(WHAT THE EXERCISE ASKS) Only one stretch of the data is wanted: the line containing "--- before.py", the line containing "The rule behind", and every line between them, copied exactly.

(THE INPUT)
★ ★ ★ ★ ★

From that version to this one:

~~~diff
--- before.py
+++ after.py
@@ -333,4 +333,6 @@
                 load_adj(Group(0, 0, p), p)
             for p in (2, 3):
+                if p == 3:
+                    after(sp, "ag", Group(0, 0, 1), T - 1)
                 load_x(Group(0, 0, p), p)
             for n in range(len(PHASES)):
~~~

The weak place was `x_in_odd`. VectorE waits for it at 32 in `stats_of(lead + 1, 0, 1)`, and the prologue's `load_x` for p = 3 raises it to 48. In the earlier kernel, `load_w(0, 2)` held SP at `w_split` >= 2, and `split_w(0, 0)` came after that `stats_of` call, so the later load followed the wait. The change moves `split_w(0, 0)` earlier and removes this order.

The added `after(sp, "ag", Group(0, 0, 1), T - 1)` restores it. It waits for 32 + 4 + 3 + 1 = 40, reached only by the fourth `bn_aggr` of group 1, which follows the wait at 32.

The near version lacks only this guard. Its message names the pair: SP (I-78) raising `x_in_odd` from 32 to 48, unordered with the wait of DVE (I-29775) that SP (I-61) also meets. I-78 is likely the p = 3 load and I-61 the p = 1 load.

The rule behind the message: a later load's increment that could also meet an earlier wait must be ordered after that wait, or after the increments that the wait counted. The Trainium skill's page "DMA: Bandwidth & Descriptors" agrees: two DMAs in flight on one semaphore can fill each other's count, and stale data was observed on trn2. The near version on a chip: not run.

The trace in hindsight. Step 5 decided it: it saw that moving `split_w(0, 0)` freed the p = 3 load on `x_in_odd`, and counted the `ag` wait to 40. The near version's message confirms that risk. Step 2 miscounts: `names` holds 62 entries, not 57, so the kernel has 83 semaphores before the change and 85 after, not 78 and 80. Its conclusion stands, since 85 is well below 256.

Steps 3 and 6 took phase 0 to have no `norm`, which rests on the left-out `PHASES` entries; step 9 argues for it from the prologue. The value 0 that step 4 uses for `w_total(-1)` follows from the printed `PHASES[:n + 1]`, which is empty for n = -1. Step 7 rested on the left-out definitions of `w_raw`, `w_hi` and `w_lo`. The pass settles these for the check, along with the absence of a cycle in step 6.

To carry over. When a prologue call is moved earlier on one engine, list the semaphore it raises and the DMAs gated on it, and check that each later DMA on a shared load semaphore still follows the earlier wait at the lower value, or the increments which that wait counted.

★ ★ ★ ★ ★

(RESPONSE AREA)
--- before.py
+++ after.py
@@ -333,4 +333,6 @@
                 load_adj(Group(0, 0, p), p)
             for p in (2, 3):
+                if p == 3:
+                    after(sp, "ag", Group(0, 0, 1), T - 1)
                 load_x(Group(0, 0, p), p)
             for n in range(len(PHASES)):
~~~

The weak place was `x_in_odd`. VectorE waits for it at 32 in `stats_of(lead + 1, 0, 1)`, and the prologue's `load_x` for p = 3 raises it to 48. In the earlier kernel, `load_w(0, 2)` held SP at `w_split` >= 2, and `split_w(0, 0)` came after that `stats_of` call, so the later load followed the wait. The change moves `split_w(0, 0)` earlier and removes this order.

The added `after(sp, "ag", Group(0, 0, 1), T - 1)` restores it. It waits for 32 + 4 + 3 + 1 = 40, reached only by the fourth `bn_aggr` of group 1, which follows the wait at 32.

The near version lacks only this guard. Its message names the pair: SP (I-78) raising `x_in_odd` from 32 to 48, unordered with the wait of DVE (I-29775) that SP (I-61) also meets. I-78 is likely the p = 3 load and I-61 the p = 1 load.

The rule behind the message: a later load's increment that could also meet an earlier wait must be ordered after that wait, or after the increments that the wait counted. The Trainium skill's page "DMA: Bandwidth & Descriptors" agrees: two DMAs in flight on one semaphore can fill each other's count, and stale data was observed on trn2. The near version on a chip: not run.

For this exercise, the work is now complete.